Total Time: 5 minutes

2 tablespoons cinnamon

2 tablespoons ground ginger

1 1/2 teaspoons ground allspice

1 1/2 teaspoons ground nutmeg

1 teaspoon ground cloves

1/4 teaspoon finely ground pepper

Blend all ingredients together. Store in an airtight container. Please note this stuff is potent! Th-th-th-th that’s all folks!

Now, what do we do with all this holiday goodness?



Yield:1 1/2 cups

Total Time: 5 minutes

8 ounces cream cheese, softened

1/4 cup chopped pecans

1/4 cup raisins or dried cranberries

2 tablespoons crystallized ginger

2 tablespoons maple syrup

1/2 teaspoon gingerbread spice

With a hand mixer, soften cream cheese until fluffy then add remaining ingredients, mixing until incorporated. Schmear on bagels.



Yield: 16 cookies

Total Time: 30 minutes

1 (16.5 ounce) tube refrigerated sugar cookie dough

1/3 cup molasses

1/4 cup flour

1/4 cup crystallized ginger, diced

2 teaspoons gingerbread spice

Mix cookie dough with molasses, flour, ginger and gingerbread spice. Roll tablespoonful-size balls of dough in cinnamon and place 2 inches apart on parchment-lined baking sheets. Bake at 350 F for 16 to 18 minutes or until set around the edges.



Yield: 36 cookies

Total Time: 45 minutes

1 sheet from a (17.3) ounce package frozen puff pastry, thawed

2 gingersnap cookies, the cheap ones

1/4 cup diced butter

2 tablespoons unsweetened cocoa powder

2 tablespoons crystallized ginger, diced

2 tablespoons granulated sugar + more for topping

2 teaspoons gingerbread spice

Preheat oven to 425 F. Line a baking sheet with parchment paper. Pulse gingersnap cookies, butter, cocoa powder, ginger, sugar and gingerbread spice in a food processor to make a paste. Unfold a sheet of puff pastry and spread the paste on the opened sheet. Fold the two opposite sides of the pastry in to meet in the middle, then fold into the middle again. Sprinkle generously with sugar. Slice crosswise into 1/4-inch pieces. Bake 12 to 14 minutes (pictured).



Yield: 12 servings

Total Time: 1 hour

1/2 cup granulated sugar

1 teaspoon gingerbread spice

2 (7.5 ounce) cans refrigerated biscuits

1 cup brown sugar

3/4 cup butter

Preheat oven to 350 F degrees. Spray a 12-cup Bundt pan with cooking spray.

Mix granulated sugar and gingerbread spice in a zip-top bag. Take refrigerated biscuits, separate biscuits, and cut each into quarters. Place in bag and shake to coat. Arrange biscuits in pan. In a small bowl, melt brown sugar with butter and pour over biscuit pieces. Bake 35 to 45 minutes or until golden brown and cooked through. Cool for 10 minutes, turn upside down onto serving plate and serve warm.

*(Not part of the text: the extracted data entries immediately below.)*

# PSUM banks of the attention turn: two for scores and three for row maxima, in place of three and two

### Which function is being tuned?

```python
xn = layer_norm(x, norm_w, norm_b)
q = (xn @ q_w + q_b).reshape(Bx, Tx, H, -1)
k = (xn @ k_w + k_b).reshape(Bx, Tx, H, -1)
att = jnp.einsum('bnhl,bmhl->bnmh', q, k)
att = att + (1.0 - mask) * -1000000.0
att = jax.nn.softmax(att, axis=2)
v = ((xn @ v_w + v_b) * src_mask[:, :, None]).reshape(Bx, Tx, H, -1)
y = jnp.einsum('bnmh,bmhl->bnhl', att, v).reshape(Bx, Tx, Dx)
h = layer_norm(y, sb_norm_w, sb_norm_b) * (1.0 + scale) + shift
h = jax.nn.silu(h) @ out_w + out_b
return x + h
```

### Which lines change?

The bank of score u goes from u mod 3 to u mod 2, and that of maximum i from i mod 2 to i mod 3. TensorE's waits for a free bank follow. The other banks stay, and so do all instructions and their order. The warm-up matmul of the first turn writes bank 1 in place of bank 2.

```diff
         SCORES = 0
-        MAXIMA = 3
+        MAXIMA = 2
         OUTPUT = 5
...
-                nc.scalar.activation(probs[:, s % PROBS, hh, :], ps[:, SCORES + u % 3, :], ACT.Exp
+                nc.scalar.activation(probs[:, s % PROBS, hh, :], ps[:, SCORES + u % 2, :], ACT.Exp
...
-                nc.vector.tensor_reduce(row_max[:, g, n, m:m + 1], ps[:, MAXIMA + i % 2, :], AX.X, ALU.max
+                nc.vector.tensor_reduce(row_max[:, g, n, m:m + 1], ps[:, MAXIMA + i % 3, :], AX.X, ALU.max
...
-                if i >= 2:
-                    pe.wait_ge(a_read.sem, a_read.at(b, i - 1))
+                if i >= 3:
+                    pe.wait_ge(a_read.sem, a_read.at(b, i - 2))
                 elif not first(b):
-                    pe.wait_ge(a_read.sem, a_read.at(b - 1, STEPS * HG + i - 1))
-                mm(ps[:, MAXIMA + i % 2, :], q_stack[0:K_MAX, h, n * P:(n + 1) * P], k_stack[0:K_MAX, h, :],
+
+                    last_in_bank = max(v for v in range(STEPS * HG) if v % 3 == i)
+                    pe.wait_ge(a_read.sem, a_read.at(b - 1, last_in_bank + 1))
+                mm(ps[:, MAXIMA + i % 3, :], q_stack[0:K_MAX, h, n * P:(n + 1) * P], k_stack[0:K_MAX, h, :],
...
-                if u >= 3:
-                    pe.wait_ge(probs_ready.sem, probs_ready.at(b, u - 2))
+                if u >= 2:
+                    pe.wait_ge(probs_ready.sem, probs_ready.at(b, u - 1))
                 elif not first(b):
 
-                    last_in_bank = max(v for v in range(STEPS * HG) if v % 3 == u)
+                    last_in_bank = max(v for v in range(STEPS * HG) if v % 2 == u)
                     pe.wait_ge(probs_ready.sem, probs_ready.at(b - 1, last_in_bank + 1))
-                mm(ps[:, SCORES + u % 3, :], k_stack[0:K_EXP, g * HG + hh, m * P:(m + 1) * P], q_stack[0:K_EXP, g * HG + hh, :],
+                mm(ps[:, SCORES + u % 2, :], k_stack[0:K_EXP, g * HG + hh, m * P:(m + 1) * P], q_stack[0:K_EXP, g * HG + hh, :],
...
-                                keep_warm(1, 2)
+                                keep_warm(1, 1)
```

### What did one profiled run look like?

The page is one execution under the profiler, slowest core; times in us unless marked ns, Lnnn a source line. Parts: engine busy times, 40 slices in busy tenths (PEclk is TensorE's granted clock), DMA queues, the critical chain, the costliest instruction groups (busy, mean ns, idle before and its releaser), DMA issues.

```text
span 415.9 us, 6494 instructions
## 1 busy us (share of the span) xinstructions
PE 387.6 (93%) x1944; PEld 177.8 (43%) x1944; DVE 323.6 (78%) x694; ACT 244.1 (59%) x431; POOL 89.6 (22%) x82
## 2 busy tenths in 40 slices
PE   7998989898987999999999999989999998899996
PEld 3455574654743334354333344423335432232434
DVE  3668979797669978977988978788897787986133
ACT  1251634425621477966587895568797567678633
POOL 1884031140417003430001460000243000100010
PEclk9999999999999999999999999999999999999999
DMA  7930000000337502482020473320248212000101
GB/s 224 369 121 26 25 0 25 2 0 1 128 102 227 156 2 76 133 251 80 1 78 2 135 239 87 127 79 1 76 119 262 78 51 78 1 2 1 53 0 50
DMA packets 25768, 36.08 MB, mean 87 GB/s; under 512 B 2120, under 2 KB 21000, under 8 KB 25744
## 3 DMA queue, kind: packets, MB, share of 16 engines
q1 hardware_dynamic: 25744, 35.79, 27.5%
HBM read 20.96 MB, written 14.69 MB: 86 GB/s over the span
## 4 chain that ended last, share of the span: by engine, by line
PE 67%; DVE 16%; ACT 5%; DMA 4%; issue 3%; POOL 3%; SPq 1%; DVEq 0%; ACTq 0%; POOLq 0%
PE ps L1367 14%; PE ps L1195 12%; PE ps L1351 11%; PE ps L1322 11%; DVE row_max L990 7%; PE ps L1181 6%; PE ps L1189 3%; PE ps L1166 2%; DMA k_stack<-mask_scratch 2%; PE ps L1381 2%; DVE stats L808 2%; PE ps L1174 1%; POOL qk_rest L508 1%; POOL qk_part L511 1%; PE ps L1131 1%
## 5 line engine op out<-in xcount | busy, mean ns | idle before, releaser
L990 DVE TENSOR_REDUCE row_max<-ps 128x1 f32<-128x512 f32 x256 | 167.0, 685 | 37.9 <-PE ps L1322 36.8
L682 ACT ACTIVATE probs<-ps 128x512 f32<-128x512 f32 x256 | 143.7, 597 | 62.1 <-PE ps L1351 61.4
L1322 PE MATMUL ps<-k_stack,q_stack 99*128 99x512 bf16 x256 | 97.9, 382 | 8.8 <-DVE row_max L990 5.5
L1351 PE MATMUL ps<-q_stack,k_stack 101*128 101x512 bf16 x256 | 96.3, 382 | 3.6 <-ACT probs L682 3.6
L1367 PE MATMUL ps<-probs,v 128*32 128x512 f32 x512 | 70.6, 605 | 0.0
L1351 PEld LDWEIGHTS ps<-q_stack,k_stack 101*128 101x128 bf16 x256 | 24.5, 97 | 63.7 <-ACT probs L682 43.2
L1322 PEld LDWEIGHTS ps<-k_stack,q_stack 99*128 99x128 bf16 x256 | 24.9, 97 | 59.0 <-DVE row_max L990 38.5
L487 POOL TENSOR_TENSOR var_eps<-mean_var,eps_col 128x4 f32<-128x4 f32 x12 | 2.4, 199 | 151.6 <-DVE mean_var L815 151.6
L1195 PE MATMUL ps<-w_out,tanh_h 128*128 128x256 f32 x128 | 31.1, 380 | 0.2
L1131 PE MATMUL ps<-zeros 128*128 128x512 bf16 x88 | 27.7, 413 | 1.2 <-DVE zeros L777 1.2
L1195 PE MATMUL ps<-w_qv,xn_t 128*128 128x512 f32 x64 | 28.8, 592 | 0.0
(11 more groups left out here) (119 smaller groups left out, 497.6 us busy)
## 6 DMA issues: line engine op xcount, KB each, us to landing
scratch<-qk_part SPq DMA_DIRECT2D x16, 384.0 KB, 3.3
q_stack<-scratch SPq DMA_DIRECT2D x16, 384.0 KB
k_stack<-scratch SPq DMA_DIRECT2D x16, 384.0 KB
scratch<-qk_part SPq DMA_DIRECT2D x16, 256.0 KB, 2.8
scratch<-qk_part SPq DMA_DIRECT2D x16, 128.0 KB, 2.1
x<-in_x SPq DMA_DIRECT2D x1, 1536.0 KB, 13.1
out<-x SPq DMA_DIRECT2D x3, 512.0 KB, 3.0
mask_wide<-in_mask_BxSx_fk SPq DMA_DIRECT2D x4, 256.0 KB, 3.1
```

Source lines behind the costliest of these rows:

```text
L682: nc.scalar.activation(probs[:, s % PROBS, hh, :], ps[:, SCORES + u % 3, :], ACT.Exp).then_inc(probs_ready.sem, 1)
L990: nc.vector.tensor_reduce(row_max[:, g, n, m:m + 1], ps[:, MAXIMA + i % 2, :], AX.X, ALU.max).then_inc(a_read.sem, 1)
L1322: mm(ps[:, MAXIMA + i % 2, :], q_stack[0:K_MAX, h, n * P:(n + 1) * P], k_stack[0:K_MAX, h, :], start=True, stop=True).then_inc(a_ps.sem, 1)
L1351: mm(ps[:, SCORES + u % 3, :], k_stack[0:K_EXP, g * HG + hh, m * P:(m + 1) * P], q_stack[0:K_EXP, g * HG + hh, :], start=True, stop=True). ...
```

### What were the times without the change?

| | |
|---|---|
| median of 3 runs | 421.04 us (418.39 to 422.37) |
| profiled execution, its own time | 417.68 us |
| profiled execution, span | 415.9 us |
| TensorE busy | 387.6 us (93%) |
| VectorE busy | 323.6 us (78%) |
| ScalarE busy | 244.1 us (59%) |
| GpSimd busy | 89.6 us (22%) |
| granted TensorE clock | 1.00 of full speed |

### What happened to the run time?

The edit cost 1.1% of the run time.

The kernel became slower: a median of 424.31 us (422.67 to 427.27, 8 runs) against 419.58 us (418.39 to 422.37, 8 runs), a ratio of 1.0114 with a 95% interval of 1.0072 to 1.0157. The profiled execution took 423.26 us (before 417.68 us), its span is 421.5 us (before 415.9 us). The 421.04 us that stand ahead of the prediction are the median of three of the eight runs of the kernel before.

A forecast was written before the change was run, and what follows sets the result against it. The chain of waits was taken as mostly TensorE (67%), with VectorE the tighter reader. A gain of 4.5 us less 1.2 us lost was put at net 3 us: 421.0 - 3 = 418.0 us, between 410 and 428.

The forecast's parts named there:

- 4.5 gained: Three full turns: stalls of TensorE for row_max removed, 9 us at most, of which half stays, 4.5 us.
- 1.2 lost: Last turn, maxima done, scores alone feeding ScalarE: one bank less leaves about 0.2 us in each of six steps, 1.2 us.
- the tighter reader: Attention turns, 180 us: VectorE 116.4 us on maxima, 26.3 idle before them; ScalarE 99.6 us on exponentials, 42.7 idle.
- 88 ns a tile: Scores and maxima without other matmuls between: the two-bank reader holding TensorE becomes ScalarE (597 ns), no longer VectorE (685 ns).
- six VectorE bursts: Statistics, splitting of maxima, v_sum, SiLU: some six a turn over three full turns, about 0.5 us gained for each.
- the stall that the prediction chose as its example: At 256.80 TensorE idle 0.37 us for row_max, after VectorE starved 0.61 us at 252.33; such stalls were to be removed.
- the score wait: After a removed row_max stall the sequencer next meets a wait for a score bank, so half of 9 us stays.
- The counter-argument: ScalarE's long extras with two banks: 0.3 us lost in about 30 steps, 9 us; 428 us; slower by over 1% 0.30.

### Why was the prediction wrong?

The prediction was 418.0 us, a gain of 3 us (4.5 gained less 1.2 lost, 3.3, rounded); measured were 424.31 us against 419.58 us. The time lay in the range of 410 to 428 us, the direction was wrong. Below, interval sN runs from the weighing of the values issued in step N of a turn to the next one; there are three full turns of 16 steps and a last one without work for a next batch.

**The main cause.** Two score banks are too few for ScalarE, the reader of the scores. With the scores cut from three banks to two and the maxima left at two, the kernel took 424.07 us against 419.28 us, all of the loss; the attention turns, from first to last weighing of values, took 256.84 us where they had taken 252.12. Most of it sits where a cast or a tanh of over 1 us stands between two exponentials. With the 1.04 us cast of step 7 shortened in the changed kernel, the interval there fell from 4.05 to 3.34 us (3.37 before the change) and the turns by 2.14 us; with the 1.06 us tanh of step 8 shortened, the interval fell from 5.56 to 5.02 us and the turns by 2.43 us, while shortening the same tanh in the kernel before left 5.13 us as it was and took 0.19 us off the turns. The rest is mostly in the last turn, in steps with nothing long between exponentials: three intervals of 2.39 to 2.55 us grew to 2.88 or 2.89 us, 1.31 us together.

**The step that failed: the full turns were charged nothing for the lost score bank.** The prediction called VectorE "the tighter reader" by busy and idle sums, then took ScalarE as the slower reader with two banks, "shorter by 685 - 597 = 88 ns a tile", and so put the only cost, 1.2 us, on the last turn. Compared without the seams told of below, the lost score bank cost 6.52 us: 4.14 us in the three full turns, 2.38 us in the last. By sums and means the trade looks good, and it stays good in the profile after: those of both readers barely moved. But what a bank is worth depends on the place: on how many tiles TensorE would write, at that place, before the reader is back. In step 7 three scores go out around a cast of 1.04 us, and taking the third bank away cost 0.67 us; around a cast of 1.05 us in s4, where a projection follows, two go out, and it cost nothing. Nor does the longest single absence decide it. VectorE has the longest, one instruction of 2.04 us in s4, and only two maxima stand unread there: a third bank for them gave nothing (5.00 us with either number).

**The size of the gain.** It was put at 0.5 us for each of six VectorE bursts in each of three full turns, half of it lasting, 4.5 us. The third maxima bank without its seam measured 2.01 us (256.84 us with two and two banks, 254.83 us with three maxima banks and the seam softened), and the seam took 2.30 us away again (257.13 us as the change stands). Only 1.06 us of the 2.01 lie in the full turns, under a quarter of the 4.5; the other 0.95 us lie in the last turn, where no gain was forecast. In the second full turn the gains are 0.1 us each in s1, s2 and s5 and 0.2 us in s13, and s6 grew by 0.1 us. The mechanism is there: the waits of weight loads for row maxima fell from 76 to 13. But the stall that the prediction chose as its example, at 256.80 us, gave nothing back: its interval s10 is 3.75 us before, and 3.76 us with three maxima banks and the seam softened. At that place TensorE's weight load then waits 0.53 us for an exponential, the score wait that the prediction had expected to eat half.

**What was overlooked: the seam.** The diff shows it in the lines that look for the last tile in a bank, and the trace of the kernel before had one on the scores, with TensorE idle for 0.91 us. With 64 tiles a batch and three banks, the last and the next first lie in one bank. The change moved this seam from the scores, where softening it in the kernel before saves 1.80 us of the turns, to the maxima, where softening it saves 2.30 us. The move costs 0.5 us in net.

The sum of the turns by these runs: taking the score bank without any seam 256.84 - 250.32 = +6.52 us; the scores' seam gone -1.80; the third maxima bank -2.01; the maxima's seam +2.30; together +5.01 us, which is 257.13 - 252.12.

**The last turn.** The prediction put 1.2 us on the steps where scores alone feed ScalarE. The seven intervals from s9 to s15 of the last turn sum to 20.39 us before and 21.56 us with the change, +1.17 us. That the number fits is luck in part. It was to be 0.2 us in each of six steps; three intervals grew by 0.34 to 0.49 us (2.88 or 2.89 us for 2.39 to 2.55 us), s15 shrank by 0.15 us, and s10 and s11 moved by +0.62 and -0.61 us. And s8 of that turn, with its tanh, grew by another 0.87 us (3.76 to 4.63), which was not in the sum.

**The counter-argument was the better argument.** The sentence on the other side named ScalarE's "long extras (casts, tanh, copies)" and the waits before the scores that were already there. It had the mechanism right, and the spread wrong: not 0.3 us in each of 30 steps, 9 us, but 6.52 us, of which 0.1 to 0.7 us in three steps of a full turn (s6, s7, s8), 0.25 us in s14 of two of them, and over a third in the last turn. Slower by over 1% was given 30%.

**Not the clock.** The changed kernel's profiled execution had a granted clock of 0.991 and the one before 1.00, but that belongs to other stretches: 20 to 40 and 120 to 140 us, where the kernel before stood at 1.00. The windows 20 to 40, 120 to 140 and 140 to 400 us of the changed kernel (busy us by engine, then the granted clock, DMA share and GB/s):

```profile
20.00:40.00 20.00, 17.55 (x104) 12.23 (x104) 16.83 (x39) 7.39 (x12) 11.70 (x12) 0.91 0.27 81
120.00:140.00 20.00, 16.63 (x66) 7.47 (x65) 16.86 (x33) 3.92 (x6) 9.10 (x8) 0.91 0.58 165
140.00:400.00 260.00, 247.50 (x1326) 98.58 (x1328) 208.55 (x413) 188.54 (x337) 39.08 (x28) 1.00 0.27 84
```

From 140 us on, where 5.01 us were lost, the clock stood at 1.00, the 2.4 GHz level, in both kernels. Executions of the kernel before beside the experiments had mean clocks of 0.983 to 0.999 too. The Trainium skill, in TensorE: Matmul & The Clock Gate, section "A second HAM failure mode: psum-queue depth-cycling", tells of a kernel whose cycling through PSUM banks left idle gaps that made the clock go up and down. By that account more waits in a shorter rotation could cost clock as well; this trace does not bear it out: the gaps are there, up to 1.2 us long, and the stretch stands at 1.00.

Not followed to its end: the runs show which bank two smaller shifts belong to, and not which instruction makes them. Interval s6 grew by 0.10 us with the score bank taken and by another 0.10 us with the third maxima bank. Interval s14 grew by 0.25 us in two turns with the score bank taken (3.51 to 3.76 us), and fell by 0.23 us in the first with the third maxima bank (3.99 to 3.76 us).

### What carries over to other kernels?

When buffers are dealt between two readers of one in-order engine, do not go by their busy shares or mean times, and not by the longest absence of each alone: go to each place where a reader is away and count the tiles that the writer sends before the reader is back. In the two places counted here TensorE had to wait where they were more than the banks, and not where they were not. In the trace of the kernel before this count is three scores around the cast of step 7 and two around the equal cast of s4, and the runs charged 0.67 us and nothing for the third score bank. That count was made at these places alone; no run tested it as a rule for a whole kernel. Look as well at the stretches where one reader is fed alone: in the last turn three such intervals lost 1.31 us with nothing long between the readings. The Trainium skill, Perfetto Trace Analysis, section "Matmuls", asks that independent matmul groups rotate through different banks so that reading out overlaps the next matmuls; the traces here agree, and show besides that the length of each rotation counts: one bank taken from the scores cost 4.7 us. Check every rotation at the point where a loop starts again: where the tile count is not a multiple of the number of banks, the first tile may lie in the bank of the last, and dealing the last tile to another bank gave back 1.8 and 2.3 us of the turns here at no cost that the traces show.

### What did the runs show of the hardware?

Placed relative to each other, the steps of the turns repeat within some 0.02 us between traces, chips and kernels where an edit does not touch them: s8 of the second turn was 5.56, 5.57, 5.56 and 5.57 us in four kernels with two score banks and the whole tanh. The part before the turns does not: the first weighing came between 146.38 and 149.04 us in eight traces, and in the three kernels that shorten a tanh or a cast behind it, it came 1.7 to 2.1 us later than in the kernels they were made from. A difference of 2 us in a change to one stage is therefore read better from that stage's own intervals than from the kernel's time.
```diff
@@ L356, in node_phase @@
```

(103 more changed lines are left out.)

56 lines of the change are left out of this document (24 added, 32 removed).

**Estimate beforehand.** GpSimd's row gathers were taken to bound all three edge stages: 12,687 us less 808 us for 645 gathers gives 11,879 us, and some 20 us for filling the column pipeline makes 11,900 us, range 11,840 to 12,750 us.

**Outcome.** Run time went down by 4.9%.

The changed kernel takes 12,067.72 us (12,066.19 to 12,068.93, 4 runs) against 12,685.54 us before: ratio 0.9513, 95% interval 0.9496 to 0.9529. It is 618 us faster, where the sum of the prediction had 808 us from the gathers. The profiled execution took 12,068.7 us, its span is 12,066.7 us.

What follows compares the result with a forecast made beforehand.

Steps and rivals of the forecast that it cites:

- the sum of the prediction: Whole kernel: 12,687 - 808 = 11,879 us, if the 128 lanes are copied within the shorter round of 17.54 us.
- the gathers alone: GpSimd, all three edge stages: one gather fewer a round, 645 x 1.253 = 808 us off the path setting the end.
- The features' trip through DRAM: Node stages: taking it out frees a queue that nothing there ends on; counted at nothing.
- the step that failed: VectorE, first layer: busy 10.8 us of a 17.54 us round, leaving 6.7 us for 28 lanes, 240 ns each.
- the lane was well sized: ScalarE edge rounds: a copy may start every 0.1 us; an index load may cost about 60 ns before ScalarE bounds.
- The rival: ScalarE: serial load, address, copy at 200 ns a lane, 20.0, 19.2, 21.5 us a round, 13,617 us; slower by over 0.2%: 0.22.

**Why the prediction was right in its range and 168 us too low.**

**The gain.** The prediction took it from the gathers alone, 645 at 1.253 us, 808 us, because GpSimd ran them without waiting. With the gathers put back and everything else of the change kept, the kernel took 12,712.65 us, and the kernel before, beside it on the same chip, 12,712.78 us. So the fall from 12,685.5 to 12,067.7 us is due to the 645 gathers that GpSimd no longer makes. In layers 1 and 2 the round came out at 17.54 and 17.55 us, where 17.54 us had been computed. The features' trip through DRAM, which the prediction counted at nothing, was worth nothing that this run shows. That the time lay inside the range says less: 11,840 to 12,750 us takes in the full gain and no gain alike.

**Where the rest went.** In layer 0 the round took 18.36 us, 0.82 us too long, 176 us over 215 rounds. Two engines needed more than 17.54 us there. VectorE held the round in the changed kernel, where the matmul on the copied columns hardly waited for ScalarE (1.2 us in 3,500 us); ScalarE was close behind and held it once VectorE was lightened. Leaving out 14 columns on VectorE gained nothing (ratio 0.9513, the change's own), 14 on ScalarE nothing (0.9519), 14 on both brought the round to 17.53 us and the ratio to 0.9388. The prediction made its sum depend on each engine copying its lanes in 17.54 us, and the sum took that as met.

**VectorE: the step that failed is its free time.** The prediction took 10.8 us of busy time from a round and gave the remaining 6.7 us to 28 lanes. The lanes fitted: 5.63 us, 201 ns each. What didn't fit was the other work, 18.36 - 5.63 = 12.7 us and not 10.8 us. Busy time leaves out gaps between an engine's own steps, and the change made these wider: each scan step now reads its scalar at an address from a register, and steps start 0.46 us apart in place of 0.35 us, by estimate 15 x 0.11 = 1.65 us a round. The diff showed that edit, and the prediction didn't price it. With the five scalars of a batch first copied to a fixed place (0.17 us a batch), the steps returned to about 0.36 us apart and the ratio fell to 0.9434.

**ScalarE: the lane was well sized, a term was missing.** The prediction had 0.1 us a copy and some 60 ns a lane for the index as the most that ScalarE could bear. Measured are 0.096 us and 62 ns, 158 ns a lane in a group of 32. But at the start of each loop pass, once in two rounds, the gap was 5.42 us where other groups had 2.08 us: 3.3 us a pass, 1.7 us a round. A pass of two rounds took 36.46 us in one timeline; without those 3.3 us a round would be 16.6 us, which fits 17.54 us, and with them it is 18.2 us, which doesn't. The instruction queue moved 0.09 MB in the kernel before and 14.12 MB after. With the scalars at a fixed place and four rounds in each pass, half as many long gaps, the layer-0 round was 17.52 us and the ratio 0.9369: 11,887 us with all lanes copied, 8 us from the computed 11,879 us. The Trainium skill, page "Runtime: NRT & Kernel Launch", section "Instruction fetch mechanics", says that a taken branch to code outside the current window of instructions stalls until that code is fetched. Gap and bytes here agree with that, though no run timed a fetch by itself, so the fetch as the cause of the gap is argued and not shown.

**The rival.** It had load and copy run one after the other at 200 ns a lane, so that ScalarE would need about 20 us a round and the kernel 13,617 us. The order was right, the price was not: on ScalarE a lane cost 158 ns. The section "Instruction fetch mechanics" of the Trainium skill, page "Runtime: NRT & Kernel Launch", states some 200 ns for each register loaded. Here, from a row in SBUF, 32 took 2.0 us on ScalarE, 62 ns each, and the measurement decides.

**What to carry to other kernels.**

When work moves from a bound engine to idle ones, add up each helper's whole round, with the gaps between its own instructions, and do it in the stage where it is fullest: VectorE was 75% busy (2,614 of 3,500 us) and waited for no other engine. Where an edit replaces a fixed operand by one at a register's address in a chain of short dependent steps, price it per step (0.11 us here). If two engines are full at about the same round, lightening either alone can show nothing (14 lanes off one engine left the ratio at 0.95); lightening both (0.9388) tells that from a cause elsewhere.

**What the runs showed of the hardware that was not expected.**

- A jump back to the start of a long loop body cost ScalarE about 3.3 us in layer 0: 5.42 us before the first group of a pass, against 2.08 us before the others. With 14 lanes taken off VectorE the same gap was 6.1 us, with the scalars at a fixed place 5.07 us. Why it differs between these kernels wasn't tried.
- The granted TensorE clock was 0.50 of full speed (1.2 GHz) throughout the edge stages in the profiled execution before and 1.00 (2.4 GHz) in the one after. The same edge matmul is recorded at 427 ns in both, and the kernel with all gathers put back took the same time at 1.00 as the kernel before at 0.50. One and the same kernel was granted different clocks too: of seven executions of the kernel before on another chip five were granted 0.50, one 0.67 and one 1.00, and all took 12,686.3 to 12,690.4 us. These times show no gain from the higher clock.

Lifestyle expert Patti Diamond is the penny-pinching, party-planning, recipe developer and content creator of the website Divas On A Dime — Where Frugal, Meets Fabulous! Visit Patti at www.divasonadime.com and join the conversation on Facebook at DivasOnADimeDotCom. Email Patti at divapatti@divasonadime.com


© 2022 King Features Synd., Inc.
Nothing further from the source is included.